Microsoft announces Phi-3, a family of open AI models
Microsoft announced the Phi-3 family of open models, the most capable and cost-effective small language models
available. Phi-3 models outperform models of the same size and next size up
across a variety of benchmarks that evaluate language, coding and math
capabilities, thanks to training innovations developed by Microsoft
researchers.
Microsoft is now making the first in that family of
more powerful small language models publicly available: Phi-3-mini, measuring 3.8
billion parameters, which performs better than models twice its size, the
company said.
Starting today, it will be available in the Microsoft Azure AI Model Catalog and
on Hugging Face,
a platform for machine learning models, as well as Ollama, a lightweight
framework for running models on a local machine. It will also be available as
an NVIDIA
NIM microservice with a standard API interface that can be
deployed anywhere.
Microsoft also announced additional models to the Phi-3 family are
coming soon to offer more choice across quality and cost. Phi-3-small (7
billion parameters) and Phi-3-medium (14 billion parameters) will be available
in the Azure AI Model Catalog and other model gardens shortly.

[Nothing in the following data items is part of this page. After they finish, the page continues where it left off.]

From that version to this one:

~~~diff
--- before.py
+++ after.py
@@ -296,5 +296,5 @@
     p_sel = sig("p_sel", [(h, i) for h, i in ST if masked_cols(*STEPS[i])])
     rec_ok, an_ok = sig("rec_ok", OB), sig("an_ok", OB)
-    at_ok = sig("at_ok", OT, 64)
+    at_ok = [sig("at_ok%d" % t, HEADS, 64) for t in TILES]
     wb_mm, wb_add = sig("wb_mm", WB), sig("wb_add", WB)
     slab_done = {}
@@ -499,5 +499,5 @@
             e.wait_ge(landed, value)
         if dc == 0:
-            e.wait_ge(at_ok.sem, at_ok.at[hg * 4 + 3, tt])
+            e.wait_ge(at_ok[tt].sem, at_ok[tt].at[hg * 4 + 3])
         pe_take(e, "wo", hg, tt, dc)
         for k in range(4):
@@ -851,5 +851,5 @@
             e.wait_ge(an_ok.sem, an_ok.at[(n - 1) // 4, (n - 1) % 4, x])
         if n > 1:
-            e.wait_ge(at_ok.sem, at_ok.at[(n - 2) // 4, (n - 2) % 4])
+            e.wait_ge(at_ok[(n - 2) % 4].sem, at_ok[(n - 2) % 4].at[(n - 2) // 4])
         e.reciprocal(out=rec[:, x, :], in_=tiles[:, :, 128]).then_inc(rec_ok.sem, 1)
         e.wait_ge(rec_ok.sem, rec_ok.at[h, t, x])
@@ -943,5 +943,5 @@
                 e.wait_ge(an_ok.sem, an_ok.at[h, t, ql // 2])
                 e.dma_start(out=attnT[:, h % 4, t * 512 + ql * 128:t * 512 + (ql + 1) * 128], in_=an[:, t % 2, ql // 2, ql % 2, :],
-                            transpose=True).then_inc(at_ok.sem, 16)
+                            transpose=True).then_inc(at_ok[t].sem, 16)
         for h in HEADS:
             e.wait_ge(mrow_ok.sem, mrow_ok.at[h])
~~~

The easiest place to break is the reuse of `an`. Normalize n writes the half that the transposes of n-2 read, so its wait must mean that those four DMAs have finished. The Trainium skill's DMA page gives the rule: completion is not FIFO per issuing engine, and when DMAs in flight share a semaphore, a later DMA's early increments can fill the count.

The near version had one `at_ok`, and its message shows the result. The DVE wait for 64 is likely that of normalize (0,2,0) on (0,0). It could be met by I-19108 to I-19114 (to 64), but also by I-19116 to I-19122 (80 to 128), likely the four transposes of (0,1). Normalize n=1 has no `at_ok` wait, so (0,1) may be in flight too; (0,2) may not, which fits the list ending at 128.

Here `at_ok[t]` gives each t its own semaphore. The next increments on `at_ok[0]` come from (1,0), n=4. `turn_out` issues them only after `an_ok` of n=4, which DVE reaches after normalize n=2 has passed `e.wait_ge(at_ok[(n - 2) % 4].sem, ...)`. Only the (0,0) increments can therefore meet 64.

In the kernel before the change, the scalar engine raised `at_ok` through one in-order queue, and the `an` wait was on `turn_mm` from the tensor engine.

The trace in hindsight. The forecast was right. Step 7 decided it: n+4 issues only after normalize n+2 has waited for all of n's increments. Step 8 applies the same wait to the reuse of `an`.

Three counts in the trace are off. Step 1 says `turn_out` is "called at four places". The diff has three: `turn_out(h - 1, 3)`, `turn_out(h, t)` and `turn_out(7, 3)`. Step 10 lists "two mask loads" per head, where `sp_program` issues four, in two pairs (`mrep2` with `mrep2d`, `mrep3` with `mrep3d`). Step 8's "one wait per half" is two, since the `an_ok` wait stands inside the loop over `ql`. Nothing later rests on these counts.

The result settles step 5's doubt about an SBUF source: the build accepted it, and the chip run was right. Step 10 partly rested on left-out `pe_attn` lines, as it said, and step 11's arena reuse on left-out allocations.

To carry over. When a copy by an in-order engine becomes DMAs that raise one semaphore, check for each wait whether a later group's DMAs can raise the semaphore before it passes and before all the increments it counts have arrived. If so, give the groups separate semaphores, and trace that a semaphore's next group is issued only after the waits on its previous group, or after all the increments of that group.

Small language models are designed to perform well for simpler tasks,
are more accessible and easier to use for organizations with limited resources
and they can be more easily fine-tuned to meet specific needs.
“What we’re going to start to see is not a shift from large to small,
but a shift from a singular category of models to a portfolio of models where
customers get the ability to make a decision on what is the best model for
their scenario,” said Sonali Yadav, principal product manager for Generative AI
at Microsoft.
“Some customers may only need small models, some will need big models
and many are going to want to combine both in a variety of ways,” said Luis
Vargas, vice president of AI at Microsoft.
Choosing the right language model depends on an organization’s specific
needs, the complexity of the task and available resources. Small language
models are well suited for organizations looking to build applications that can
run locally on a device (as opposed to the cloud) and where a task doesn’t
require extensive reasoning or a quick response is needed.